Security and Compliance

Question 1

Resource Groups

Answer 1

You can use resource groups to organize your AWS resources. Resource groups make it easier to manage and automate tasks on large numbers of resources at one time.

Question 2

IAM Identities

Answer 2

Identities are the IAM resource objects that are used to identify and group. You can attach a policy to an IAM identity. These include users, groups, and roles.

Question 3

A new application needs temporary credentials to access resources in AWS. How can this best be achieved?

Answer 3

Create an IAM role and have the application assume the role.

Question 4

Network ACL

Answer 4

A network access control list (NACL) is an optional layer of security for your VPC that acts as a firewall for controlling traffic in and out of one or more subnets.

Question 5

IAM Principal

Answer 5

A Principal is a person or application that uses the AWS account root user, an IAM user, or an IAM role to sign in and make requests to AWS.

Question 6

Security Group

Answer 6

A security group acts as a virtual firewall for your instance to control inbound and outbound traffic.

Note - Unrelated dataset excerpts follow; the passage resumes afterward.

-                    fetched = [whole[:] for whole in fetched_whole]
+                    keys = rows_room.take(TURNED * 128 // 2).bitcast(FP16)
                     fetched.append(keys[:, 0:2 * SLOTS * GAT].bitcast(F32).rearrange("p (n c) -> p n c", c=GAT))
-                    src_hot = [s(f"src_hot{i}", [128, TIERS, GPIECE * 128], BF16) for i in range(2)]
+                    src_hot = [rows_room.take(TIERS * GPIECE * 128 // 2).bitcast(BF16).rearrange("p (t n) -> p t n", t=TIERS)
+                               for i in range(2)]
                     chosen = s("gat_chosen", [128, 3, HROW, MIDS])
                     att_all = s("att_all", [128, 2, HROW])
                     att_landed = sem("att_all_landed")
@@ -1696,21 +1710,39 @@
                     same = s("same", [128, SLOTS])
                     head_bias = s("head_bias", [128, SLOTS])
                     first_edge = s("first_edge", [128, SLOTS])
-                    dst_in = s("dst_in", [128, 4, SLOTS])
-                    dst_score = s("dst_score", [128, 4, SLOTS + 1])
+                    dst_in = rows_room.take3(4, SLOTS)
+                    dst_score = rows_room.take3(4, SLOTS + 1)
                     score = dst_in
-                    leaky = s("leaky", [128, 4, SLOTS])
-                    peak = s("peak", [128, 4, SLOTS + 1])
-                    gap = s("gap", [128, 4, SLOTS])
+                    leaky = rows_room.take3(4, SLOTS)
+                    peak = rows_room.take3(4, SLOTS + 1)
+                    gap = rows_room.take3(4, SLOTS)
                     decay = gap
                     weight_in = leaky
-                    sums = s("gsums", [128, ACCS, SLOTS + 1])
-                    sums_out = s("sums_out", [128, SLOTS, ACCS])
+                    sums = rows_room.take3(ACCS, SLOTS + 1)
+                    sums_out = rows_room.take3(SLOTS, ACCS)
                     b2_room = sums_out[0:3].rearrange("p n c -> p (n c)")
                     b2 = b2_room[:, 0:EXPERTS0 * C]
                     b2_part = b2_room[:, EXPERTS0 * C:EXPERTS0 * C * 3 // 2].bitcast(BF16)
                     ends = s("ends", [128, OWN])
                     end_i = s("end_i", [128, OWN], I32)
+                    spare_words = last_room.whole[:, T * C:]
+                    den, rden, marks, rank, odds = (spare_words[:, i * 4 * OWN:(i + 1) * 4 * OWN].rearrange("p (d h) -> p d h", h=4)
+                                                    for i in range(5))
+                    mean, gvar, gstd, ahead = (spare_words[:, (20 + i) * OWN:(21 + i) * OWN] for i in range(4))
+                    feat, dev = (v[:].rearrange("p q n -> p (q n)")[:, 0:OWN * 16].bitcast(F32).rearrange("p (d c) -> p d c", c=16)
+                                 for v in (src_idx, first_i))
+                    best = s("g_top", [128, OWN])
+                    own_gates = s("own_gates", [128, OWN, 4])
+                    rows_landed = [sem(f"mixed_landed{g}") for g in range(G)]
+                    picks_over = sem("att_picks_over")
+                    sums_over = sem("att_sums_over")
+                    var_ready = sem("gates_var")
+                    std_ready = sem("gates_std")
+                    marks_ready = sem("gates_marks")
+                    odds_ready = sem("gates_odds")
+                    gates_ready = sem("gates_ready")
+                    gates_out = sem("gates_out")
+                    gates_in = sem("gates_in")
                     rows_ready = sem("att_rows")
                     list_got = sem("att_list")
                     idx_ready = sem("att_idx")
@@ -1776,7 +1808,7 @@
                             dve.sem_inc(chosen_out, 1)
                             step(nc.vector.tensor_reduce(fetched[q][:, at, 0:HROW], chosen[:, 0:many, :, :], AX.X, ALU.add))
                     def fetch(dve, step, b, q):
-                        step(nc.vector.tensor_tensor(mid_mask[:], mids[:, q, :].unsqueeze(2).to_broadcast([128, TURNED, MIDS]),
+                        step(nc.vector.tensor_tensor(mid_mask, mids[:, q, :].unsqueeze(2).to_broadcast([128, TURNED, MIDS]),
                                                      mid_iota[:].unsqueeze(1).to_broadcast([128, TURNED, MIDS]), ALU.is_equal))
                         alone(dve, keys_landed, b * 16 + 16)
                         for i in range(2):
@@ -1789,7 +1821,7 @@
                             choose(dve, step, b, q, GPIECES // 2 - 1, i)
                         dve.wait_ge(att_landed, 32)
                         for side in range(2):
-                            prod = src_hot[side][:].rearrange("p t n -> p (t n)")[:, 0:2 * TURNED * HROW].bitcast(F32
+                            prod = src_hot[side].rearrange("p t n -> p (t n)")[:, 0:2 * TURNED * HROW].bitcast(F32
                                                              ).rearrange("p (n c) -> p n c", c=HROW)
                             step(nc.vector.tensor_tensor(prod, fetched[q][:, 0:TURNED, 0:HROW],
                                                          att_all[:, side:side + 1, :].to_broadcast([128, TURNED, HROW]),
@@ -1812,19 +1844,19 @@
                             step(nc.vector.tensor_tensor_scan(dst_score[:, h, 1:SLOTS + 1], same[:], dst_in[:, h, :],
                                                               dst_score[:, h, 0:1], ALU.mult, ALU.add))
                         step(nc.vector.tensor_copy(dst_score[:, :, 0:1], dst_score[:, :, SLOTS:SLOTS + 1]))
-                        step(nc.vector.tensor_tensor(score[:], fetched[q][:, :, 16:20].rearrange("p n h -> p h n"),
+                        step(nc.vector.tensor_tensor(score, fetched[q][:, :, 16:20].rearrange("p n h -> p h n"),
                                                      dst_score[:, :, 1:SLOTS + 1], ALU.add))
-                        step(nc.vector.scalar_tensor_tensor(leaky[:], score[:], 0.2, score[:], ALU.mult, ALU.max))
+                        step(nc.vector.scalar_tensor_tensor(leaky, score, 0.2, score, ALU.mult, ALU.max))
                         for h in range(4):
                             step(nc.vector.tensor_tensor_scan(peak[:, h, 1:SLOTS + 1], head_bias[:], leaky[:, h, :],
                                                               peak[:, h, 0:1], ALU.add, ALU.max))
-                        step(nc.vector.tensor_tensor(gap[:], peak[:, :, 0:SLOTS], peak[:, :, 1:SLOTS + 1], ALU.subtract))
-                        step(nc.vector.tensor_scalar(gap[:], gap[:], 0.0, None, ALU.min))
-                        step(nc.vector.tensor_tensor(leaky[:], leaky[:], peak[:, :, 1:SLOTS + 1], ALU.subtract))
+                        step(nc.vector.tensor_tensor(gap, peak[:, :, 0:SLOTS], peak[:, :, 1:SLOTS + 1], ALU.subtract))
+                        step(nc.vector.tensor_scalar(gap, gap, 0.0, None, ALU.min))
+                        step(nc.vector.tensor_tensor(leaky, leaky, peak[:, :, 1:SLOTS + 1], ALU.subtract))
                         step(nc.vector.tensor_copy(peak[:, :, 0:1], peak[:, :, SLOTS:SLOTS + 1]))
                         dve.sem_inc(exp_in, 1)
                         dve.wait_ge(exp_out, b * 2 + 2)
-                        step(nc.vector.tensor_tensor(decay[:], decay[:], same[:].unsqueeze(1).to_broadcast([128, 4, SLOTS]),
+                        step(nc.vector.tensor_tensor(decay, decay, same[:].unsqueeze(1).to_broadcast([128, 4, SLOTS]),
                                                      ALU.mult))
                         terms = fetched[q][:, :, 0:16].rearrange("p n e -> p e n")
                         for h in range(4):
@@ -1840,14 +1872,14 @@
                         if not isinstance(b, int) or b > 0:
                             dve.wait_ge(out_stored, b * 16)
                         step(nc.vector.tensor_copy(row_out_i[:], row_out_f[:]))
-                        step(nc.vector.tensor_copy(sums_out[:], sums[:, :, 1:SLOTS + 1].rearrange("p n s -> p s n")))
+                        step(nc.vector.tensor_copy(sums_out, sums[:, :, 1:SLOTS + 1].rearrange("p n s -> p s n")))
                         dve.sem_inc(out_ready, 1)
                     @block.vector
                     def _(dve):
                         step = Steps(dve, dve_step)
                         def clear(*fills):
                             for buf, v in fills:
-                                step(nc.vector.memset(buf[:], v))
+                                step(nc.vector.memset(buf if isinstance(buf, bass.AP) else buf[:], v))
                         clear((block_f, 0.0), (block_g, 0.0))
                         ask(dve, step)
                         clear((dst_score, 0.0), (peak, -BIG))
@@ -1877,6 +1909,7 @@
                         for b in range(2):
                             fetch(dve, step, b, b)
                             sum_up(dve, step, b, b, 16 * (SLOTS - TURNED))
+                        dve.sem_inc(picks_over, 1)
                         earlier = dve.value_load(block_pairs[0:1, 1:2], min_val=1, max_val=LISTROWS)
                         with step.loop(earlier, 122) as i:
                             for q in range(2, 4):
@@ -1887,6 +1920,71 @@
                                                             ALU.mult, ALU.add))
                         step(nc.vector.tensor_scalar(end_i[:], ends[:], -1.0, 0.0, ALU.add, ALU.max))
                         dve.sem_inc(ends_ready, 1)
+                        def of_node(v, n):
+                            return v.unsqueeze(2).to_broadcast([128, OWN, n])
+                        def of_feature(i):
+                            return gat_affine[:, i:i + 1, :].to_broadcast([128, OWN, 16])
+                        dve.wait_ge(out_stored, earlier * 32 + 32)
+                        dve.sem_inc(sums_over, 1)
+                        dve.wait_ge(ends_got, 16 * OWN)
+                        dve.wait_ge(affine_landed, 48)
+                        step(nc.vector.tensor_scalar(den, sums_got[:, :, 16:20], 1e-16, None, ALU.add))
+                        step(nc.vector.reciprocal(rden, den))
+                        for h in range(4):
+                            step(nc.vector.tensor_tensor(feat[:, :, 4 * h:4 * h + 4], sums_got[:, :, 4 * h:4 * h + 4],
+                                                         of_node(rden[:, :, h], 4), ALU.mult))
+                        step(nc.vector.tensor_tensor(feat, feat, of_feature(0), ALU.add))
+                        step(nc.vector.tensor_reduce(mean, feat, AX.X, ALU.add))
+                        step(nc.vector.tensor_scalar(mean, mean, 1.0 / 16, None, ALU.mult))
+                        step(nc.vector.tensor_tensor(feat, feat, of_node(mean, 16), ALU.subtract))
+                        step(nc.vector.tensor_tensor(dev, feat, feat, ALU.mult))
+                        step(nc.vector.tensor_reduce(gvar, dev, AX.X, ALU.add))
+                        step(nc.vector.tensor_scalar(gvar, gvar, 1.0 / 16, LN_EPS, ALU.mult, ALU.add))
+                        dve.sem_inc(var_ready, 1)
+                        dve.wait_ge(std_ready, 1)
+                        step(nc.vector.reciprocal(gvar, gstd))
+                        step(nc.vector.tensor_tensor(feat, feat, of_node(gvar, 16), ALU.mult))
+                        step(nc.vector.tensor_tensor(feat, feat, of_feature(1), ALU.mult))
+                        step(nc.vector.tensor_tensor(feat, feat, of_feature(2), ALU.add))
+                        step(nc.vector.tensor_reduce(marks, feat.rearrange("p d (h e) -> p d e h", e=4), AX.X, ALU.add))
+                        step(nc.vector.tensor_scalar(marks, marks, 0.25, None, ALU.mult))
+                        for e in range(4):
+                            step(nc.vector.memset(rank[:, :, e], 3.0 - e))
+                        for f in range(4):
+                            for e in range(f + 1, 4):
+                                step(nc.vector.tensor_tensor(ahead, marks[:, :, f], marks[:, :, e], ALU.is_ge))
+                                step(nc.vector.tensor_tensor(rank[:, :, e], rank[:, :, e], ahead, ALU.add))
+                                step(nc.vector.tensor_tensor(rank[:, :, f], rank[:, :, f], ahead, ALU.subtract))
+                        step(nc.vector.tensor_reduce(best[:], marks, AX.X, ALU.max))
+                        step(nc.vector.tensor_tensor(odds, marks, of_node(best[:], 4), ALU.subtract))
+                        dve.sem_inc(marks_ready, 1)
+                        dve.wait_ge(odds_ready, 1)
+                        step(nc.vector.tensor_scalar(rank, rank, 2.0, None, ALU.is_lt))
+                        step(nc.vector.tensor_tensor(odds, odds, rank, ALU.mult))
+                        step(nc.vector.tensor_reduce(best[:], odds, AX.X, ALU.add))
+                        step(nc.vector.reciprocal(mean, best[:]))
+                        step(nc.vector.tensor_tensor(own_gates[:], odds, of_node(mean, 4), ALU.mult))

When you launch an instance in a VPC, you can assign up to five security groups to the instance. Security groups act at the instance level, not the subnet level. Therefore, each instance in a subnet in your VPC can be assigned to a different set of security groups.

Question 7

AWS Inspector

Answer 7

Amazon Inspector creates a finding when it discovers a software vulnerability or network configuration issue. A finding describes the vulnerability, identifies the affected resource, rates the severity of the vulnerability, and provides remediation guidance.